私たちが普段演奏している時、安定してはっきりと意思のあるアンブシュアがありそれを保てること、そして凝縮してスピードのある息の供給、このことが機能することによって安定して柔軟な演奏につながっていきます。それを目の当たりにしてその大切さを学んだことについてお話ししようと思います。かつて働いていたオーケストラの同僚の話です。

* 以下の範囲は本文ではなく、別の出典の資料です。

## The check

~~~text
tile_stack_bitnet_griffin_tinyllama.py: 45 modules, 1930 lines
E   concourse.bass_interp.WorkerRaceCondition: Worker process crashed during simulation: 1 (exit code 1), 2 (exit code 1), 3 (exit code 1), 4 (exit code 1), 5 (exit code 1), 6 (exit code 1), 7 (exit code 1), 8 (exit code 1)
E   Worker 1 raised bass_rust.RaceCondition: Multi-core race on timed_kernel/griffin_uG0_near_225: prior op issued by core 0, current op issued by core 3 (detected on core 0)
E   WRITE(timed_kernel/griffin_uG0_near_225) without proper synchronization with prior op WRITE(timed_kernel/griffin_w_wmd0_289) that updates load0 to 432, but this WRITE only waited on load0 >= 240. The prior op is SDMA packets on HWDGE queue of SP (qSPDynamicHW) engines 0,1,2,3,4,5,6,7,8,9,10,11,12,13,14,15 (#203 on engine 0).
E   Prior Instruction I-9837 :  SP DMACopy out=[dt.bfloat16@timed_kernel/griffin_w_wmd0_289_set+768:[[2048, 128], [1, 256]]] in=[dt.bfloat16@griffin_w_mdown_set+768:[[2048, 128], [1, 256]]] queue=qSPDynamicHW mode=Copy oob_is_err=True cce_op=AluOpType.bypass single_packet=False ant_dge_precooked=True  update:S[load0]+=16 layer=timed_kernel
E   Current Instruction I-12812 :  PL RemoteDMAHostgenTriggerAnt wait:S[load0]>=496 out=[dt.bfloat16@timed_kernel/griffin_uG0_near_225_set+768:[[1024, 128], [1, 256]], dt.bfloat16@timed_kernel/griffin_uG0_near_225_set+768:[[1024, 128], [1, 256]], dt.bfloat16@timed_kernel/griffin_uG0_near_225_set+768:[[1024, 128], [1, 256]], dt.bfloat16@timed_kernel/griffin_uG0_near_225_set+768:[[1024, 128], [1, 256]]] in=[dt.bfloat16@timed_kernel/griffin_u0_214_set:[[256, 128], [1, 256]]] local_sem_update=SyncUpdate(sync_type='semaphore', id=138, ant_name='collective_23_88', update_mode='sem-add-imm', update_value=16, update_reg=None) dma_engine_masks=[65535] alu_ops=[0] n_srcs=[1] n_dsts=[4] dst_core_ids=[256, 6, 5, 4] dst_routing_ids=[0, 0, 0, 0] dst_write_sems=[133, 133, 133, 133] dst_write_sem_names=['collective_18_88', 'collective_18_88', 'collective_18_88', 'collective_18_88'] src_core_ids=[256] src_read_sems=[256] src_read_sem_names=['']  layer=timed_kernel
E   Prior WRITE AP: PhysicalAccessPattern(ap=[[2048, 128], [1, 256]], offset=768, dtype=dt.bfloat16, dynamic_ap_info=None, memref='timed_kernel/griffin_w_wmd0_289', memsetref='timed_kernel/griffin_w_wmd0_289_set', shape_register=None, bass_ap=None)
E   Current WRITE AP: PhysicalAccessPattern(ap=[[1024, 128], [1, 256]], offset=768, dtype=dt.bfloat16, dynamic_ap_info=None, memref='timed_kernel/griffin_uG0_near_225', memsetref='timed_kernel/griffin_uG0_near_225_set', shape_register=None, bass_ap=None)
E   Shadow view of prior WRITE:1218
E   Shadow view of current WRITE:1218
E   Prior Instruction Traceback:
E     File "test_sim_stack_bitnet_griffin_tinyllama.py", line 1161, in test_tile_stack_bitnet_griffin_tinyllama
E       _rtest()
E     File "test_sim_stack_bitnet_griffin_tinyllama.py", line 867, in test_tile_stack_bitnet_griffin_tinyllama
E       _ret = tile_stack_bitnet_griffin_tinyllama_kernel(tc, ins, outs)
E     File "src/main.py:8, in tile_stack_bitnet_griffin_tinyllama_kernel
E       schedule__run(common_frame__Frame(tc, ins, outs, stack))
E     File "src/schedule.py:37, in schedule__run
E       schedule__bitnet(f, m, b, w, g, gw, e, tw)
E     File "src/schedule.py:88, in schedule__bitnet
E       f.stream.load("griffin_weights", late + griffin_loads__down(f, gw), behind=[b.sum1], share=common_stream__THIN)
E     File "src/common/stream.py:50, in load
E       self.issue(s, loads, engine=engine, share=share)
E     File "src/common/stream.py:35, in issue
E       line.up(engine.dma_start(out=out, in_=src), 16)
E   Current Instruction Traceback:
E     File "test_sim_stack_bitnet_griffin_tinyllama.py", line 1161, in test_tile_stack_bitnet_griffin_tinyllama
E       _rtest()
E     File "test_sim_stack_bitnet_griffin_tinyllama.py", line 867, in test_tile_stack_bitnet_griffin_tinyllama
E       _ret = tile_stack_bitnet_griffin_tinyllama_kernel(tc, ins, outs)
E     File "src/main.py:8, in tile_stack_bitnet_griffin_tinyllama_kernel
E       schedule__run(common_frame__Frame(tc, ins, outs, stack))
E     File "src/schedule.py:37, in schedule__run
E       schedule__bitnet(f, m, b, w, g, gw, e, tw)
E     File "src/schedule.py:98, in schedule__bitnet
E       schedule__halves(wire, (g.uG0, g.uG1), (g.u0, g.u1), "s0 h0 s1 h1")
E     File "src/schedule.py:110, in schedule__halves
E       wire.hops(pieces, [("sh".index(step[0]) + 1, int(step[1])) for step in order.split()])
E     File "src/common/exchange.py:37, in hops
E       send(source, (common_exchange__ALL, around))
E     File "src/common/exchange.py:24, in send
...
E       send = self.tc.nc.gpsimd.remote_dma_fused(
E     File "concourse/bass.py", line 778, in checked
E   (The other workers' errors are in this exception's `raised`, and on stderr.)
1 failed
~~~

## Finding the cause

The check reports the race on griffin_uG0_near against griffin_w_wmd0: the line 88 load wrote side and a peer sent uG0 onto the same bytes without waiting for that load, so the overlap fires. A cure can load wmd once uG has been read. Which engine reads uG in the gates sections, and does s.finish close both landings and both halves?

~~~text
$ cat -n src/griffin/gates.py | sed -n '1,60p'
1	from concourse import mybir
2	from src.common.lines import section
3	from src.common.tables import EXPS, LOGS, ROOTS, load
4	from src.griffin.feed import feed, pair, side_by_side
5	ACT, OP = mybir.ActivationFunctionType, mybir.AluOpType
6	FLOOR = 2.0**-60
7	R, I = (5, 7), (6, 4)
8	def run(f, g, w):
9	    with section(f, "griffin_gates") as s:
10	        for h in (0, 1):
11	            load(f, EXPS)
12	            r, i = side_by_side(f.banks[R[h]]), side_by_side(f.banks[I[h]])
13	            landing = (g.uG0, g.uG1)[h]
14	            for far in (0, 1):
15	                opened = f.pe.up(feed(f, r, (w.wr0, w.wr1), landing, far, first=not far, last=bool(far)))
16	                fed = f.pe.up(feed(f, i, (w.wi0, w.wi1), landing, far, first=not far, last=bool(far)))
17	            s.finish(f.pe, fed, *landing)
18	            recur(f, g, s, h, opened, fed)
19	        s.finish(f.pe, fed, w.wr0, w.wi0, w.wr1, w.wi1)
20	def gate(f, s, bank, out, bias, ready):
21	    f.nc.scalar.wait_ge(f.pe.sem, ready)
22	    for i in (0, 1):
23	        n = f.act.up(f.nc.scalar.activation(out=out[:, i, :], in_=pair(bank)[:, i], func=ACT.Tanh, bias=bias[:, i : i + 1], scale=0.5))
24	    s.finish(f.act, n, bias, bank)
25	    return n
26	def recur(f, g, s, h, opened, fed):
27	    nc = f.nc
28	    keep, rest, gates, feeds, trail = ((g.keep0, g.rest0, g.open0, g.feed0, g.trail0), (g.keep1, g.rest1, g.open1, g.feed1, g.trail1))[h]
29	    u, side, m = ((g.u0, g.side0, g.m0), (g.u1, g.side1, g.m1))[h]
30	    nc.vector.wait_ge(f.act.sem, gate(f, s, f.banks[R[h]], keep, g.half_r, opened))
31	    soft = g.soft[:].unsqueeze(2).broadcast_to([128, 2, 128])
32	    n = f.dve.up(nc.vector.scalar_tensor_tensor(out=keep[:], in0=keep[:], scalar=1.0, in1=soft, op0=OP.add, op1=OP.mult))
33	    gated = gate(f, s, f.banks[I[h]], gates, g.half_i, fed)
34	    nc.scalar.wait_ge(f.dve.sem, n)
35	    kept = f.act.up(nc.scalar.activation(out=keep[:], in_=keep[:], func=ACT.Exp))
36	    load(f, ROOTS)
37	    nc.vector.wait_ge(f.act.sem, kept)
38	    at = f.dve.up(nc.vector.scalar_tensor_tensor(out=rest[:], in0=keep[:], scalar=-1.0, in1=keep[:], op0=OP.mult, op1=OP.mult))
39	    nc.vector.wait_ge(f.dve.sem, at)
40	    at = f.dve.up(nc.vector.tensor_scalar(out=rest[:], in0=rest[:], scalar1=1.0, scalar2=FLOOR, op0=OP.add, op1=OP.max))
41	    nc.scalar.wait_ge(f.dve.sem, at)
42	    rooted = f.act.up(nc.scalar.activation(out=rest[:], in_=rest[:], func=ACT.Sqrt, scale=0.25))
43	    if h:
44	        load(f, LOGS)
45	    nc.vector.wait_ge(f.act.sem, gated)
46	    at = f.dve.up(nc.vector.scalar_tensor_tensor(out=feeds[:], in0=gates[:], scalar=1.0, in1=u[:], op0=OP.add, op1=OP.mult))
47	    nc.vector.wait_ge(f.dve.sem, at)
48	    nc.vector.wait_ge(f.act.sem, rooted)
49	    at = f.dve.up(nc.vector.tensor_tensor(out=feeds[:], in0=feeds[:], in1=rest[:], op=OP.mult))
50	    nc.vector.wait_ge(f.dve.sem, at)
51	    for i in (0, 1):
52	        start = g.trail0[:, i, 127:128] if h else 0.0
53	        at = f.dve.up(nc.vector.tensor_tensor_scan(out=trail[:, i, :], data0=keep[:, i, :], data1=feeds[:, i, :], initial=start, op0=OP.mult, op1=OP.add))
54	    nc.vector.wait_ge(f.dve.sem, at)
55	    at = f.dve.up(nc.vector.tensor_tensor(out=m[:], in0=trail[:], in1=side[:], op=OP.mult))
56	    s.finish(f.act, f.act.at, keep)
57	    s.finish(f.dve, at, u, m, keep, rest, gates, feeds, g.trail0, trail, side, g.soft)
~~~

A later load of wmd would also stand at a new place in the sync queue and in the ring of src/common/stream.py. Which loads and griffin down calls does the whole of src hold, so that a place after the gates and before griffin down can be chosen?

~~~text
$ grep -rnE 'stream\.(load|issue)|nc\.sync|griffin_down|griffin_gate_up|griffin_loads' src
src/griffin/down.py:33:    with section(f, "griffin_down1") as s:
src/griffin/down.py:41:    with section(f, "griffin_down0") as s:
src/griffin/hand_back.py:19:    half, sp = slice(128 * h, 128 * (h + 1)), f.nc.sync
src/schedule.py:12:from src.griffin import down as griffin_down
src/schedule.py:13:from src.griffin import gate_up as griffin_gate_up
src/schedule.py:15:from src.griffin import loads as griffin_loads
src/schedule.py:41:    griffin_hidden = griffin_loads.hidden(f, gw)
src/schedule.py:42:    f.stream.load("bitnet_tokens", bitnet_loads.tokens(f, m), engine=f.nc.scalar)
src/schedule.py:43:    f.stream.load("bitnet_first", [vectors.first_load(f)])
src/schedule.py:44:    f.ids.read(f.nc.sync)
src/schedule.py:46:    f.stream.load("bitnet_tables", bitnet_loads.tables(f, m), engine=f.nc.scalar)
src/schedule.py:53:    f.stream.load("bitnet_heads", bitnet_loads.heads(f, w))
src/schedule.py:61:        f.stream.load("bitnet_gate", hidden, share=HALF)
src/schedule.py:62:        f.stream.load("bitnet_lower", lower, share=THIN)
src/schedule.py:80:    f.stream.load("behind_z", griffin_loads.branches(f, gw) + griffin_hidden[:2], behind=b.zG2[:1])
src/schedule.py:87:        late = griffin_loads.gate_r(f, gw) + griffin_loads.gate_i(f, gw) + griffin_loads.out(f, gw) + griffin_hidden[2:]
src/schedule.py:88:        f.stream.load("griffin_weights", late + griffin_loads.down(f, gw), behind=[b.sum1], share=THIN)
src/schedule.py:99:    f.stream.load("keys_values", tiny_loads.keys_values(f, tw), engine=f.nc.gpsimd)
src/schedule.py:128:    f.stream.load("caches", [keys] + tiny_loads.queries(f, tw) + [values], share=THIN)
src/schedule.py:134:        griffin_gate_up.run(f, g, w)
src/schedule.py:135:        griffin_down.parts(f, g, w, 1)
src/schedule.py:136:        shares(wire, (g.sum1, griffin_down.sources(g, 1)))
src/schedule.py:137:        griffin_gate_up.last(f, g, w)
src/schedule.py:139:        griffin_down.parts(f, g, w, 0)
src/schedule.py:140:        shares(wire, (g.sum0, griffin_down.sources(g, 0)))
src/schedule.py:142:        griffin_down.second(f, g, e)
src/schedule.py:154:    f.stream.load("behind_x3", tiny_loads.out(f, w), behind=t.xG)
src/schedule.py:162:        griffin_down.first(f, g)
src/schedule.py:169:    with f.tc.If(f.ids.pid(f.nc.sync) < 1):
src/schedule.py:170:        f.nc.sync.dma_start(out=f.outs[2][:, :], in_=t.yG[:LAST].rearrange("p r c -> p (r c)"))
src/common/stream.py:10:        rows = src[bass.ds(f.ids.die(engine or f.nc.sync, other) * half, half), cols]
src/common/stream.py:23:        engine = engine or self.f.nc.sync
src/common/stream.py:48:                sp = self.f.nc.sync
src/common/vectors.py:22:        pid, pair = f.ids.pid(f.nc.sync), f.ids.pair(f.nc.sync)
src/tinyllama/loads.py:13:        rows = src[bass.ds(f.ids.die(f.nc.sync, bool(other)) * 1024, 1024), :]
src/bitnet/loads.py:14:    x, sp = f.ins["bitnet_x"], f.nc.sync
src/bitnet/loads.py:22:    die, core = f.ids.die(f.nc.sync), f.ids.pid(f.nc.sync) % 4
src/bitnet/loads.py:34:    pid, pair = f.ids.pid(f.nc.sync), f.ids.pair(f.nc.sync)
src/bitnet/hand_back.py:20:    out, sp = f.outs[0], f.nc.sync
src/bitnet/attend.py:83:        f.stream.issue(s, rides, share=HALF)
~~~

その同僚はオーボエを演奏している時のテンション、これは機嫌や気分のテンションだけに限らず、演奏の熱や息の勢いのとてもある人でした。時々私はその同僚にレッスンを受けていたのですが、彼が私のリードとオーボエを手に取り演奏すると、たちまち「彼の音、響き」になるのでした。まるでリードや楽器がその同僚の体と一体化しているようなかんじでした。私はというと、彼の楽器とリードを吹かせてもらうとなかなかうまく吹けません、癖も響き方もポイントも違うし、、、、、。そんな同僚、また同じクラスでとても尊敬していたロシア人オーボエの先輩、そして大学の師匠、、、みんな同じように人の楽器とリードをすぐに「自分の音や響き」に変えてしまうのでした。どうやったら、そんな「自分の音、響き」が出せるのだろうか。(ここでお話しする中で大事なことは他人の楽器とリードがすぐに吹けるようになることではなく、アンブシュアと息の大切さについてです)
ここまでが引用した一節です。